(Items listed in a dataset)
↓↓↓

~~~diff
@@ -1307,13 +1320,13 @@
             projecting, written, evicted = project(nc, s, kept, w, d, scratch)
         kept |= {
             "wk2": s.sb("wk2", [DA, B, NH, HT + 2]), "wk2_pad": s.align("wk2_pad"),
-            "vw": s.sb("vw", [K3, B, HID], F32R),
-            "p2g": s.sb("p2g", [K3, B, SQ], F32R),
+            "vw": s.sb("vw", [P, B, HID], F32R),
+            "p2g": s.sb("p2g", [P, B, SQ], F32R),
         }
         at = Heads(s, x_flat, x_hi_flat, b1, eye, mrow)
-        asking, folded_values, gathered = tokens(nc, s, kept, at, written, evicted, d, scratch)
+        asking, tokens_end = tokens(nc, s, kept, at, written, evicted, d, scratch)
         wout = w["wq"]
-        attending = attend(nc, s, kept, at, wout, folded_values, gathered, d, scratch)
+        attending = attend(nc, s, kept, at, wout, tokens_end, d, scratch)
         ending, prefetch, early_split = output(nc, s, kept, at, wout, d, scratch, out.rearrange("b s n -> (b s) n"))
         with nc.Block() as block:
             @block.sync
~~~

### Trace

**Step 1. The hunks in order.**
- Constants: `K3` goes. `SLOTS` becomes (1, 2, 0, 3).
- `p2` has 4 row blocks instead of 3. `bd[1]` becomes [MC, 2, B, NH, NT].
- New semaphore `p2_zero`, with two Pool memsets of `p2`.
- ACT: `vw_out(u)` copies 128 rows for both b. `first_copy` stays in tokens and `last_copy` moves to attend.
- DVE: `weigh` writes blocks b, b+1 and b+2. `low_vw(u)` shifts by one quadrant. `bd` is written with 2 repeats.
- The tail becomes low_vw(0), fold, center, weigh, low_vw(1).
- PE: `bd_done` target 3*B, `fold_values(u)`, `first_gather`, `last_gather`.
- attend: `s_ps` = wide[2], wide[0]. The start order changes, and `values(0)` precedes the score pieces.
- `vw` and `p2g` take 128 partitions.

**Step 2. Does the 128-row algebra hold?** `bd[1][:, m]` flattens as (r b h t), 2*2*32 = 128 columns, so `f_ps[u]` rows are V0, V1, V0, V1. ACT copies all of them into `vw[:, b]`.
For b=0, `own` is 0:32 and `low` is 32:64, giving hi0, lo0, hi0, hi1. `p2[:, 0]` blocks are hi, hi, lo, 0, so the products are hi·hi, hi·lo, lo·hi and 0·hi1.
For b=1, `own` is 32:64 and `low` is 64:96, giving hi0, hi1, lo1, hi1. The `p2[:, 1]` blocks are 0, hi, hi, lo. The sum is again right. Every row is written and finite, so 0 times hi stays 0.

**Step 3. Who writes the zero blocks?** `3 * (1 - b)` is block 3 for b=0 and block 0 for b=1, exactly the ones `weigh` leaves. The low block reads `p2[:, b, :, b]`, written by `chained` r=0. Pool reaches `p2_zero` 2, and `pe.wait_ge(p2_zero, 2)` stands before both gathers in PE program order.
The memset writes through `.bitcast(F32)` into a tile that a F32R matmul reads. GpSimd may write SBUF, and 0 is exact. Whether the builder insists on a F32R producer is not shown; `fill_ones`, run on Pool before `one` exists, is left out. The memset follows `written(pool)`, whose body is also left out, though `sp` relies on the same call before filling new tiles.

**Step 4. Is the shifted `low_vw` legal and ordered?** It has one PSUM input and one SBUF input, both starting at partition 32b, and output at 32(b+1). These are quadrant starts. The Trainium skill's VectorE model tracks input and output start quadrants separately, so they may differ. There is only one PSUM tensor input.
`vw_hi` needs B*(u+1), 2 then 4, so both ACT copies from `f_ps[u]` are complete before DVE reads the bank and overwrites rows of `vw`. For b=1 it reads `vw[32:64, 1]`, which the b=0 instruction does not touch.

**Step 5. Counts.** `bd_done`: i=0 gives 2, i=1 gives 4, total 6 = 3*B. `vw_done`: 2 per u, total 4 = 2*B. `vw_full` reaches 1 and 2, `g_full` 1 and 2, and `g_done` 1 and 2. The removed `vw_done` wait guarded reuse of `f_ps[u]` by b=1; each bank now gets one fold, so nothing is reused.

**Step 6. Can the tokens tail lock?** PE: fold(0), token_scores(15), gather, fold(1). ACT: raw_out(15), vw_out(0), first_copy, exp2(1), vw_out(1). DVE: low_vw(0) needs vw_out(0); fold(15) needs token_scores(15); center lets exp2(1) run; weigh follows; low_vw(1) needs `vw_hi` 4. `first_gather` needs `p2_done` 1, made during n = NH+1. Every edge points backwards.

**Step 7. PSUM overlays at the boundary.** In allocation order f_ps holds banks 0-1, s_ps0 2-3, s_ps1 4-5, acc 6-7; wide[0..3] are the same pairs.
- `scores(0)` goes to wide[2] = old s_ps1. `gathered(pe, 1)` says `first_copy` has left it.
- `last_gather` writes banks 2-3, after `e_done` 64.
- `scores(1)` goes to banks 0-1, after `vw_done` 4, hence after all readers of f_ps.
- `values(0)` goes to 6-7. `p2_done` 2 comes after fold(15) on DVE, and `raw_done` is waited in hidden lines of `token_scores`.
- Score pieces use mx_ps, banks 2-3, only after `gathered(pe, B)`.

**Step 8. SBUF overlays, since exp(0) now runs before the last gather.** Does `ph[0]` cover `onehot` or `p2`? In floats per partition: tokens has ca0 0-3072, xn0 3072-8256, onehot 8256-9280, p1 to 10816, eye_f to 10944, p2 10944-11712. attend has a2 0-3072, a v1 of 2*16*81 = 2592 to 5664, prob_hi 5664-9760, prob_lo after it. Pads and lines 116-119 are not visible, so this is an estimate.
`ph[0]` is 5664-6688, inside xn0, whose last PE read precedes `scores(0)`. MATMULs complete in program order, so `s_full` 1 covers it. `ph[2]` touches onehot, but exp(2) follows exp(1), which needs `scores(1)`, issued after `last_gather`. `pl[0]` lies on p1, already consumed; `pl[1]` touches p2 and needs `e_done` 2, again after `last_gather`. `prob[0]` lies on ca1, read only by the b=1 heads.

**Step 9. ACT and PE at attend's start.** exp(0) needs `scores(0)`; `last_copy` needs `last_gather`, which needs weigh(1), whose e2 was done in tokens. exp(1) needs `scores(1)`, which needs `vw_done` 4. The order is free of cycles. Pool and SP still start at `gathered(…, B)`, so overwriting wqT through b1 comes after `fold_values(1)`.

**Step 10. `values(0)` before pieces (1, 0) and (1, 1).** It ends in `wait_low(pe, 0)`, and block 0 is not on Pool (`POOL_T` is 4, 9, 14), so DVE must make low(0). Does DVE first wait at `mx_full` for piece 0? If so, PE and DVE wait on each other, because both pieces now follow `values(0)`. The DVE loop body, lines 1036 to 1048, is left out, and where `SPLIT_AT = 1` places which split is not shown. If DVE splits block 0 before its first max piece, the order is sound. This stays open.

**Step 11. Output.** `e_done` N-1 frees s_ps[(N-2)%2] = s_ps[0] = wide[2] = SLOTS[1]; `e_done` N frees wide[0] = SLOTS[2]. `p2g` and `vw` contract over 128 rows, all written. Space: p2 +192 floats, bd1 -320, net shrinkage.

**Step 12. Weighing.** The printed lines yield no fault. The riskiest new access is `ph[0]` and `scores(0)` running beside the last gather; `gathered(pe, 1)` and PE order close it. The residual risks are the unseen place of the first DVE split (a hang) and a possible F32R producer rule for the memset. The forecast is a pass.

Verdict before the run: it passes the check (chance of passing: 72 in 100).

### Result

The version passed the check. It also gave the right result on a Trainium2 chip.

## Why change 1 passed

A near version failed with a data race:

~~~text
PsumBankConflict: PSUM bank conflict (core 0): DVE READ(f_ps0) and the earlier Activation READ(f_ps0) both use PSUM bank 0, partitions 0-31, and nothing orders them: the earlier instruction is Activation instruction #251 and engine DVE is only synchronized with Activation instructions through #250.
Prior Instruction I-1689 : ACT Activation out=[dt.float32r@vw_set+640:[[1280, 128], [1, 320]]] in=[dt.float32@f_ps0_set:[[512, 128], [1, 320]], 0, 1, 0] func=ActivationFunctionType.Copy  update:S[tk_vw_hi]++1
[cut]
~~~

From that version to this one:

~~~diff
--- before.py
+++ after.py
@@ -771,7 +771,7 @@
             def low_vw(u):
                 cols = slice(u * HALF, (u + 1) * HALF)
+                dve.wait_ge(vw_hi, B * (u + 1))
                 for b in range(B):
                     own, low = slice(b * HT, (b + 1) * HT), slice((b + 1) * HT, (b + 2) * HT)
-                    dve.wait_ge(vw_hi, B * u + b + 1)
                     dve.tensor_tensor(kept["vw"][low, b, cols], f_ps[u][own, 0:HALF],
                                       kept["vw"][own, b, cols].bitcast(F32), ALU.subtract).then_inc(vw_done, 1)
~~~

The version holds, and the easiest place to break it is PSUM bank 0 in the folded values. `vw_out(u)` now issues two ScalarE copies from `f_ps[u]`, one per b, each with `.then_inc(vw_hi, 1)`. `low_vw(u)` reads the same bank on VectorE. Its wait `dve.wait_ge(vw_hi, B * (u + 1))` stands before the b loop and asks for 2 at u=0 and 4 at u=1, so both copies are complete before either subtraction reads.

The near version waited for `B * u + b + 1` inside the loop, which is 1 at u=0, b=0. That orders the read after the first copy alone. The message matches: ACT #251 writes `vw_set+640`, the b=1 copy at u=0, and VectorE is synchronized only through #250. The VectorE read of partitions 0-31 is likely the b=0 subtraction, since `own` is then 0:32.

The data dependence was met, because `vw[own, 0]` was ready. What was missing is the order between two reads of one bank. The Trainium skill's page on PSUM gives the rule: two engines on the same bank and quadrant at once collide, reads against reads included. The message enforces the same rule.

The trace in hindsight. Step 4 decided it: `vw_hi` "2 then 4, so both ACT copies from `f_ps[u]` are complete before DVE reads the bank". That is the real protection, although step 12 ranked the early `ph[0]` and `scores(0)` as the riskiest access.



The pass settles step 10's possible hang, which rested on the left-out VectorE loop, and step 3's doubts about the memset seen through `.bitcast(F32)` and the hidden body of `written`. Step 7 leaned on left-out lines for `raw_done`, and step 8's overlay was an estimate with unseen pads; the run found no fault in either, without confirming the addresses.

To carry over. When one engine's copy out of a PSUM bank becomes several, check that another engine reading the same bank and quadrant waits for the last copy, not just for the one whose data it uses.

↑↑↑

**WORK REQUEST**
Your answer should be all lines from the data that contain "reaches".

**WRITTEN REPLY**
**Step 3. Who writes the zero blocks?** `3 * (1 - b)` is block 3 for b=0 and block 0 for b=1, exactly the ones `weigh` leaves. The low block reads `p2[:, b, :, b]`, written by `chained` r=0. Pool reaches `p2_zero` 2, and `pe.wait_ge(p2_zero, 2)` stands before both gathers in PE program order.
**Step 5. Counts.** `bd_done`: i=0 gives 2, i=1 gives 4, total 6 = 3*B. `vw_done`: 2 per u, total 4 = 2*B. `vw_full` reaches 1 and 2, `g_full` 1 and 2, and `g_done` 1 and 2. The removed `vw_done` wait guarded reuse of `f_ps[u]` by b=1; each bank now gets one fold, so nothing is reused.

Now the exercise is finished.